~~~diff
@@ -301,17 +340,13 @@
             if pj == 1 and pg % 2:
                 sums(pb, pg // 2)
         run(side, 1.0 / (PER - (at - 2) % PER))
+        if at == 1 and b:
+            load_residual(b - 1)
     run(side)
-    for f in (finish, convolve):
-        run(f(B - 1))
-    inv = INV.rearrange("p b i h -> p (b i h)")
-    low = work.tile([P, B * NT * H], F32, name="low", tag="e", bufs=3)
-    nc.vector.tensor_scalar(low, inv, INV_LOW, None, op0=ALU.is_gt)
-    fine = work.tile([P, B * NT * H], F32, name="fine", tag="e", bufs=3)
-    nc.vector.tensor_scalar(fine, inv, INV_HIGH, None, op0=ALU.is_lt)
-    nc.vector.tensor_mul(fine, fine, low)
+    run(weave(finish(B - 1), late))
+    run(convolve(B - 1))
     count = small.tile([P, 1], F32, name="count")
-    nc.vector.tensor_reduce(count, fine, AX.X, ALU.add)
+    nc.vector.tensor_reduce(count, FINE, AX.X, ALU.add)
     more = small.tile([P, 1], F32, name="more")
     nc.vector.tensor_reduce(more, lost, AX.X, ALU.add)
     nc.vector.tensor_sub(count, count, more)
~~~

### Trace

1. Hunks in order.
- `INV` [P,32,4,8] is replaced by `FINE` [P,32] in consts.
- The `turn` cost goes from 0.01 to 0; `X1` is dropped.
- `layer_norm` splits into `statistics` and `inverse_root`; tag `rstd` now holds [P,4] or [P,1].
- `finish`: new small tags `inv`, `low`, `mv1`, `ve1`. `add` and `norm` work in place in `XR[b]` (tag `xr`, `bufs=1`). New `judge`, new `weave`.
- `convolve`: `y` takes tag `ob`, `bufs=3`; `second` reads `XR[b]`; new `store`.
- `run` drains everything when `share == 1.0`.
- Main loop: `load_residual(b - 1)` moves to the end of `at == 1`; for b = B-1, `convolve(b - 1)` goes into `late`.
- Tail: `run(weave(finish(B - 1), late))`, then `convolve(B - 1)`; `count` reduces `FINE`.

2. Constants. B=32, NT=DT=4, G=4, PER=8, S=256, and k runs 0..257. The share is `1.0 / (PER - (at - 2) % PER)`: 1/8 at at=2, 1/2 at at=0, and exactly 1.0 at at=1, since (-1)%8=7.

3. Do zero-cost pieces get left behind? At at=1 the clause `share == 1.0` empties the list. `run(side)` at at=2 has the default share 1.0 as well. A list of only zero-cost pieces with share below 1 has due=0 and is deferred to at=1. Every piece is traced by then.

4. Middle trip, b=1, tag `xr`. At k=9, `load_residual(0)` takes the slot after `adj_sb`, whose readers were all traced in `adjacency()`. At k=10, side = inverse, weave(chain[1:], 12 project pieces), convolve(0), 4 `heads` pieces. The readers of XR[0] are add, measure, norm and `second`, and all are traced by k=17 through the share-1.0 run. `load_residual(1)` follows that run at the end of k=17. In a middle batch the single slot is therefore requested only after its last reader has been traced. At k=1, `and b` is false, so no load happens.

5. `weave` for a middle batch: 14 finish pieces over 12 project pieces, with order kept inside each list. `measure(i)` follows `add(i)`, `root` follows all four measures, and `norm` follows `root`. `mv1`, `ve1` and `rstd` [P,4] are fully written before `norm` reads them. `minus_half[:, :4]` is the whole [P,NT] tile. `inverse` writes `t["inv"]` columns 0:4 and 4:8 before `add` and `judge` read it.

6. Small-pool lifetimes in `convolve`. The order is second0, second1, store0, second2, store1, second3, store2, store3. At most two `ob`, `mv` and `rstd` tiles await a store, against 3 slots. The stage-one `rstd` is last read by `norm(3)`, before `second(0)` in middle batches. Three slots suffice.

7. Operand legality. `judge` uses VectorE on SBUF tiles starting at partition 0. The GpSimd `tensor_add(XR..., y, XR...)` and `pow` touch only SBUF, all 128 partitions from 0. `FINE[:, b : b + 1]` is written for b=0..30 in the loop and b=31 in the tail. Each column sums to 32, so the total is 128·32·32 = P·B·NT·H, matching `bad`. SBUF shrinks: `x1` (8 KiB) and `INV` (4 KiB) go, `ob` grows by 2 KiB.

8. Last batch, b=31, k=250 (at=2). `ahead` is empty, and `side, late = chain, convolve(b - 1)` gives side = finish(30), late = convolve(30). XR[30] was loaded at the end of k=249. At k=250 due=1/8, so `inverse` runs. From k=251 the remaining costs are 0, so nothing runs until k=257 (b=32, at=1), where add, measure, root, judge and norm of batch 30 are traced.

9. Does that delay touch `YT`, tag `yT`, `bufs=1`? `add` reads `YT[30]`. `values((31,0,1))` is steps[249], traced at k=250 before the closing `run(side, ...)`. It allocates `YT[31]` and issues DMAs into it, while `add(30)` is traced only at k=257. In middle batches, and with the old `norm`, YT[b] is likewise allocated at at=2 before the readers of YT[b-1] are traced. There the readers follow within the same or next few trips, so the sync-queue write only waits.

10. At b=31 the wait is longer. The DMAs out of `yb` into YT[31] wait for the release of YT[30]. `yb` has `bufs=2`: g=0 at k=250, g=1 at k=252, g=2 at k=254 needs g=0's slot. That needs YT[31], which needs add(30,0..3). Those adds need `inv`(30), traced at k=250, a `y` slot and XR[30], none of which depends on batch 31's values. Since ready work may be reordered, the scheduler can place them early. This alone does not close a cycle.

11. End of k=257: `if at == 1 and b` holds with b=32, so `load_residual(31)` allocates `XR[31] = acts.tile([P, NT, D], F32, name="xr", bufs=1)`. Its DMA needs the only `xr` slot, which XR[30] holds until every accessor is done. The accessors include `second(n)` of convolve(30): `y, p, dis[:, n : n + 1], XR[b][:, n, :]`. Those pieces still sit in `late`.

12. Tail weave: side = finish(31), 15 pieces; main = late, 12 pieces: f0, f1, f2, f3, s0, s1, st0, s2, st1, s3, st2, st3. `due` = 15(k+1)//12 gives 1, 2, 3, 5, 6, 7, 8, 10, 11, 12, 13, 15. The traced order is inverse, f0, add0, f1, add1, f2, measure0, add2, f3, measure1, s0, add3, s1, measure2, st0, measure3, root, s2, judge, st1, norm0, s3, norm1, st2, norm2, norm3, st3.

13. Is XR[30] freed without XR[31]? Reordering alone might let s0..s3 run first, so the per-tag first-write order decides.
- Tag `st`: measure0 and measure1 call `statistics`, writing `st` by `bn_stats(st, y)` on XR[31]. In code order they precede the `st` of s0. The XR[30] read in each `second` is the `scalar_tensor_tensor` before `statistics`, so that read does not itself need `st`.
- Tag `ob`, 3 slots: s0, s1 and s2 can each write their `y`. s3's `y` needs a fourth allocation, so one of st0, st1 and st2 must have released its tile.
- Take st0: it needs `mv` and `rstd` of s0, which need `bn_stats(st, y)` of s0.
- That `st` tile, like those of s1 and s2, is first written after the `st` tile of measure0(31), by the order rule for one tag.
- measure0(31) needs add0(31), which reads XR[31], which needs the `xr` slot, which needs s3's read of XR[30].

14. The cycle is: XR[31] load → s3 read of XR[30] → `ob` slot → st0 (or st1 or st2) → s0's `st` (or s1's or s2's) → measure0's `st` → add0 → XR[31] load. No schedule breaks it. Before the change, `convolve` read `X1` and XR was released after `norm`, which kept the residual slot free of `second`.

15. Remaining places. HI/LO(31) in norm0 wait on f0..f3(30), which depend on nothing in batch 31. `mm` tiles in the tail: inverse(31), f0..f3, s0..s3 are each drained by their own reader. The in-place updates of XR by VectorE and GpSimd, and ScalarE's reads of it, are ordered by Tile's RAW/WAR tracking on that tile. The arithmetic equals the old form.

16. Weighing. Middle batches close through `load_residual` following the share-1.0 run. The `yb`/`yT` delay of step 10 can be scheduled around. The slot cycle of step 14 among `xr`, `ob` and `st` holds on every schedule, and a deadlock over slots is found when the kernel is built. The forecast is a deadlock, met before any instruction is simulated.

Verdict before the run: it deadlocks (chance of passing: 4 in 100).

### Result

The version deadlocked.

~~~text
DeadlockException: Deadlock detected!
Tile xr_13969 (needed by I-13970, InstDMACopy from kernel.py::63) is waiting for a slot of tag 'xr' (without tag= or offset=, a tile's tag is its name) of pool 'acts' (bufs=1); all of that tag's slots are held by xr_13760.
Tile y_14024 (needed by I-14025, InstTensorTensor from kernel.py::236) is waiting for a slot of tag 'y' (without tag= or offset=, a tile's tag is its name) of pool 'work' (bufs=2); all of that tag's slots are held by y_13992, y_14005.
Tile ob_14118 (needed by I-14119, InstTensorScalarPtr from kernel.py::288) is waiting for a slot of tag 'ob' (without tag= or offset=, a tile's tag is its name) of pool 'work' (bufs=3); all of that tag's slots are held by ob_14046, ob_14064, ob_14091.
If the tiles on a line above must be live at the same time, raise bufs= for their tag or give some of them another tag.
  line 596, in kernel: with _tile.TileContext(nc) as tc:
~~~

_____

▶ _What to work on_
Starting with the first line of the entries, transcribe every line up to and including the one with "cost goes from".

▶ _Solution to the problem_
~~~diff
@@ -301,17 +340,13 @@
             if pj == 1 and pg % 2:
                 sums(pb, pg // 2)
         run(side, 1.0 / (PER - (at - 2) % PER))
+        if at == 1 and b:
+            load_residual(b - 1)
     run(side)
-    for f in (finish, convolve):
-        run(f(B - 1))
-    inv = INV.rearrange("p b i h -> p (b i h)")
-    low = work.tile([P, B * NT * H], F32, name="low", tag="e", bufs=3)
-    nc.vector.tensor_scalar(low, inv, INV_LOW, None, op0=ALU.is_gt)
-    fine = work.tile([P, B * NT * H], F32, name="fine", tag="e", bufs=3)
-    nc.vector.tensor_scalar(fine, inv, INV_HIGH, None, op0=ALU.is_lt)
-    nc.vector.tensor_mul(fine, fine, low)
+    run(weave(finish(B - 1), late))
+    run(convolve(B - 1))
     count = small.tile([P, 1], F32, name="count")
-    nc.vector.tensor_reduce(count, fine, AX.X, ALU.add)
+    nc.vector.tensor_reduce(count, FINE, AX.X, ALU.add)
     more = small.tile([P, 1], F32, name="more")
     nc.vector.tensor_reduce(more, lost, AX.X, ALU.add)
     nc.vector.tensor_sub(count, count, more)
~~~

### Trace

1. Hunks in order.
- `INV` [P,32,4,8] is replaced by `FINE` [P,32] in consts.
- The `turn` cost goes from 0.01 to 0; `X1` is dropped.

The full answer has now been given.